Roxy Music chronology
| Viva! (1976) | Roxy Music Greatest Hits (1977) | Manifesto (1979) |

Singles from Roxy Music Greatest Hits
- "Virginia Plain" Released: 7 October 1977; "Do the Strand" Released: 20 January 1978;

= Greatest Hits (Roxy Music album) =

Greatest Hits is a compilation album by the English band Roxy Music. It was released in 1977, when the band were on hiatus.

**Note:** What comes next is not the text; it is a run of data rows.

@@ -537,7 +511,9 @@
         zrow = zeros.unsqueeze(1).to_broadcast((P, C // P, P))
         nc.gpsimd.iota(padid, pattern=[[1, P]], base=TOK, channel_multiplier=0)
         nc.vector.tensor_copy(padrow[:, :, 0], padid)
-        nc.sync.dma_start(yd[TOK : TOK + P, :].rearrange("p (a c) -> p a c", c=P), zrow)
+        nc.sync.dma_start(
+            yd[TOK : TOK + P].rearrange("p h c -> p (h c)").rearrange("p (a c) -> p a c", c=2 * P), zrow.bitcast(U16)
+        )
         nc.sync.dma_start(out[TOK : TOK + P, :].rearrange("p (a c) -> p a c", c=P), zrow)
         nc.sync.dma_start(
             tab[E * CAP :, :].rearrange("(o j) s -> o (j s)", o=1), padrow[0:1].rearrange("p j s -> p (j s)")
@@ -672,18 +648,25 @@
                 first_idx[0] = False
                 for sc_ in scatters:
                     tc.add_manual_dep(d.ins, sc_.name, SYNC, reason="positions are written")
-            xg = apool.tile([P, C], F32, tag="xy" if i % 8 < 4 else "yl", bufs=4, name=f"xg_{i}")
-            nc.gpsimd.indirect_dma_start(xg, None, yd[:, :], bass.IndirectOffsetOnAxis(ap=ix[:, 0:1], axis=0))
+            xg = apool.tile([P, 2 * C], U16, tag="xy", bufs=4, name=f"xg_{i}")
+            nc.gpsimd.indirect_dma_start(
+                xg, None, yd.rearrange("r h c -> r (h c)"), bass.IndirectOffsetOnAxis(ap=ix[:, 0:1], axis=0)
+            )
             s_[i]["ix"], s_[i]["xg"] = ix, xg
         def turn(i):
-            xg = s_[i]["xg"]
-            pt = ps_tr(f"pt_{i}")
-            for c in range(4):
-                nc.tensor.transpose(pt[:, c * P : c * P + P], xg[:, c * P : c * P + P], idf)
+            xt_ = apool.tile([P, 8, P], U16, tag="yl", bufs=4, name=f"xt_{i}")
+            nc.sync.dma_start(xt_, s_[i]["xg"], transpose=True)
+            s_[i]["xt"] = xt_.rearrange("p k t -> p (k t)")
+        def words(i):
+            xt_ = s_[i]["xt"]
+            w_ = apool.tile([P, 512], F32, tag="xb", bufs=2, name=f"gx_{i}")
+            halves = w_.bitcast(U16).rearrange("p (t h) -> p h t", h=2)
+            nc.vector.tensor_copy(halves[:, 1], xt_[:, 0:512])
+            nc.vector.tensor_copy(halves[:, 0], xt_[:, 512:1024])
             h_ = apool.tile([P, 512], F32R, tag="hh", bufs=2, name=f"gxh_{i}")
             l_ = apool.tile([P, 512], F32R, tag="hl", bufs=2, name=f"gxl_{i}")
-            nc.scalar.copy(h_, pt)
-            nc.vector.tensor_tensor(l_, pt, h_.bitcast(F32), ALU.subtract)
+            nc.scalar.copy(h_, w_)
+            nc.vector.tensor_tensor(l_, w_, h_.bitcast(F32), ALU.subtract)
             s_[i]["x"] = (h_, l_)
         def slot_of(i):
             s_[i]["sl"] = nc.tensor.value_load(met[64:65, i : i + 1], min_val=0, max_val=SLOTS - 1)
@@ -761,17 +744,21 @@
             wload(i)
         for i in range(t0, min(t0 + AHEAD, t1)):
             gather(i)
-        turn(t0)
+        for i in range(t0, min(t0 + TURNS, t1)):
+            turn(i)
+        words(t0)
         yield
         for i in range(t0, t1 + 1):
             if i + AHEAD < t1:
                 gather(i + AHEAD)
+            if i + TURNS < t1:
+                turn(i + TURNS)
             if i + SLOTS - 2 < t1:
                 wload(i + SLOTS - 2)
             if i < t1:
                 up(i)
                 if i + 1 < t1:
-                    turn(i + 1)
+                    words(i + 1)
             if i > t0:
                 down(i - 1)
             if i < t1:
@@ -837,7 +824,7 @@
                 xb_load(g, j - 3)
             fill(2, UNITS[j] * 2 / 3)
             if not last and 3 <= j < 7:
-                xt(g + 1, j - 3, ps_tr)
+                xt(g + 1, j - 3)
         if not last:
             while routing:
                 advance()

The band's first hit, "Virginia Plain", was re-released ahead of the album, peaking at number 11 in the UK (the original 1972 release had peaked at number 4). The edited version of "The Thrill of It All" is unique to this release, while the released single version (3:20) is available the 2012 boxed set Roxy Music: The Complete Studio Recordings. "Mother of Pearl" is an edit in that it does not crossfade into the next song, as it does on the 1973 album Stranded. The version of "Pyjamarama" on this collection is a remix of the original 1973 single which is also available on The Complete Studio Recordings, as well as the 1977 Polydor reissue of the "Virginia Plain" single.

Professional ratings
Review scores
| Source | Rating |
| AllMusic |  |
| Christgau's Record Guide | A |
| The New Rolling Stone Album Guide |  |

== Track listing ==
All songs written by Bryan Ferry except as noted.

Side one
| No. | Title | Notes | Length |
|---|---|---|---|
| 1. | "Virginia Plain" | from "Virginia Plain" A-side single, 1972 | 2:55 |
| 2. | "Do the Strand" | from For Your Pleasure, 1973 | 4:00 |
| 3. | "All I Want Is You" | from Country Life, 1974 | 2:53 |
| 4. | "Out of the Blue" (Ferry, Phil Manzanera) | from Country Life, 1974 | 4:42 |
| 5. | "Pyjamarama" | Remix of "Pyjamarama" A-side single, 1973 | 2:50 |
| 6. | "Editions of You" | from For Your Pleasure, 1973 | 3:45 |

Side two
| No. | Title | Notes | Length |
|---|---|---|---|
| 1. | "Love Is the Drug" (Ferry, Andy Mackay) | from Siren, 1975 | 4:05 |
| 2. | "Mother of Pearl" (edit) | from Stranded, 1973 | 6:45 |
| 3. | "A Song for Europe" (Ferry, Mackay) | from Stranded, 1973 | 5:45 |
| 4. | "The Thrill of It All" (edit) | from Country Life, 1974 | 4:20 |
| 5. | "Street Life" | from Stranded, 1973 | 3:21 |

== Personnel ==
- Bryan Ferry – vocals, keyboards, guitar
- Andy Mackay – oboe, saxophone
- Phil Manzanera – electric guitar
- Paul Thompson – drums, percussion
- Brian Eno – keyboards (tracks 1–2 and 5–6 on side one)
- Rik Kenton – bass (track 1 on side one)
- John Porter – bass (tracks 2 and 5–6 on side one)
- Eddie Jobson – keyboards, violin (tracks 3–4 on side one, all tracks on side two)
- John Gustafson – bass (tracks 3–4 on side one, all tracks except 5 on side two)
- Chris Thomas – bass (track 5 on side two)

==Charts==

Chart performance for Greatest Hits
| Chart (1977–1978) | Peak position |
|---|---|
| UK Albums (OCC) | 20 |

==Certifications==

| Region | Certification | Certified units/sales |
| United Kingdom (BPI) | Gold | 100,000^{^} |
^{^} Shipments figures based on certification alone.